[Items from a data source]
-- Opening Marker --
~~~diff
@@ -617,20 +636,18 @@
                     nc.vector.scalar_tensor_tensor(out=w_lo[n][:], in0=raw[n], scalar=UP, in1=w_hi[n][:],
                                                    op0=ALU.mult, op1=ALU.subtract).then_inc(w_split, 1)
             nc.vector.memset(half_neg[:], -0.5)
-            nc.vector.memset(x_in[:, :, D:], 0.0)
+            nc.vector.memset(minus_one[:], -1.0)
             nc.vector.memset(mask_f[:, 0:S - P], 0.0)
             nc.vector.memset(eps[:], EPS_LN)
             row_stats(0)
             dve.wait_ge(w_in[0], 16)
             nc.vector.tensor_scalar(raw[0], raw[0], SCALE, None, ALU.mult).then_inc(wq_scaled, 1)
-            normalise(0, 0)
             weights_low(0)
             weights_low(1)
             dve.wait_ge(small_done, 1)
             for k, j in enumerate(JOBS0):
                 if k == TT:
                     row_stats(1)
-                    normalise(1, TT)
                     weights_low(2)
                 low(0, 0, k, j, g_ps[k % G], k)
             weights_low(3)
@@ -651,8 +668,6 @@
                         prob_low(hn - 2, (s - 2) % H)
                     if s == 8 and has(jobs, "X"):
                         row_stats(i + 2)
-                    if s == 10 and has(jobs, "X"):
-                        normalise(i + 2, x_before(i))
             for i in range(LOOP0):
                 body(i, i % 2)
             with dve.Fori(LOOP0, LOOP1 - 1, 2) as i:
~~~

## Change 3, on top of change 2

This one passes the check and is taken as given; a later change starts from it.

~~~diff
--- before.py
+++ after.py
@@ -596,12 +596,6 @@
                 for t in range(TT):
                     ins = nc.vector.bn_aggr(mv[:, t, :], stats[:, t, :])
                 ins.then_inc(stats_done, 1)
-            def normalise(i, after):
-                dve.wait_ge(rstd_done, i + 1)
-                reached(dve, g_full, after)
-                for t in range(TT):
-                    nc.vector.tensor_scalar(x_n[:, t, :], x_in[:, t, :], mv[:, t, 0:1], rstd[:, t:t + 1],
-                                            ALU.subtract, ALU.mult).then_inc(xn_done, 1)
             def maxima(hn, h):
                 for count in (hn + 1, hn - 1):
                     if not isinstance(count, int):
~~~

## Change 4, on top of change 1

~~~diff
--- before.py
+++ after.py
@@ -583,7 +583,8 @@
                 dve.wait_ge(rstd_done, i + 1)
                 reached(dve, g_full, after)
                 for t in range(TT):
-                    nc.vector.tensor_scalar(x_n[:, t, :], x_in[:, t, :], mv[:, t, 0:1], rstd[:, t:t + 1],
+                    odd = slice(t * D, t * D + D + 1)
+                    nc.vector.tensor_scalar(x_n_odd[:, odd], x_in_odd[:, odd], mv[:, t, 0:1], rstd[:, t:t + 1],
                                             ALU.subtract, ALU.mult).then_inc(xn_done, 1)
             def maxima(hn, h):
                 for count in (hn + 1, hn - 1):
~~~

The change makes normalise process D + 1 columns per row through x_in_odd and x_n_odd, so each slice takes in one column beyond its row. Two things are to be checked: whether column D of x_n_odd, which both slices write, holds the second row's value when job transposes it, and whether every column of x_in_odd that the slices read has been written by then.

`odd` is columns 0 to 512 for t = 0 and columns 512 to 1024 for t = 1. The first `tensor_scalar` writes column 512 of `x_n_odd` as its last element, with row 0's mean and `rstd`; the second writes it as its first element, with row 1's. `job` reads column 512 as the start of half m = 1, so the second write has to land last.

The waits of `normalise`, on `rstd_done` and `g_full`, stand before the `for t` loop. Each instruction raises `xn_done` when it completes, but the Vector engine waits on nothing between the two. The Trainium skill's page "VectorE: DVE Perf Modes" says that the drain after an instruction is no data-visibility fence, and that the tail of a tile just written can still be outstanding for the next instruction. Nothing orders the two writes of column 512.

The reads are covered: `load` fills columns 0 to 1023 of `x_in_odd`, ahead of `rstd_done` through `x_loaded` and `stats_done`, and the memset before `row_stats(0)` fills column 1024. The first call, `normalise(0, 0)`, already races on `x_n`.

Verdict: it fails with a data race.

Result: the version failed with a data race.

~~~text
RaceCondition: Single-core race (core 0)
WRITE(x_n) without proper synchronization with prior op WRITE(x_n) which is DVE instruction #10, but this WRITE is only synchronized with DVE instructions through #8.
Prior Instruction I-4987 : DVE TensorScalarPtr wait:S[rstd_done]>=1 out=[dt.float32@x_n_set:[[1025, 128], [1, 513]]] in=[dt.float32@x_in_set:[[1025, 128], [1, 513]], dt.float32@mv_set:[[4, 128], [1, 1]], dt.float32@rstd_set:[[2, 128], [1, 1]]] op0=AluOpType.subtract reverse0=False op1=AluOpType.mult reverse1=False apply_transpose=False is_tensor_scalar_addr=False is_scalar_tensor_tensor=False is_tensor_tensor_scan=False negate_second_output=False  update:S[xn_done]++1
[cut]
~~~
-- Closing Marker --
#### TASK DIRECTIONS:
Start at the first line of the entries and stop at the line that contains "op0=ALU.mult, op1=ALU.subtract).then_inc(w_split, 1)". Repeat every line in that span exactly, and nothing beyond it.

#### RESPONSE:
~~~diff
@@ -617,20 +636,18 @@
                     nc.vector.scalar_tensor_tensor(out=w_lo[n][:], in0=raw[n], scalar=UP, in1=w_hi[n][:],
                                                    op0=ALU.mult, op1=ALU.subtract).then_inc(w_split, 1)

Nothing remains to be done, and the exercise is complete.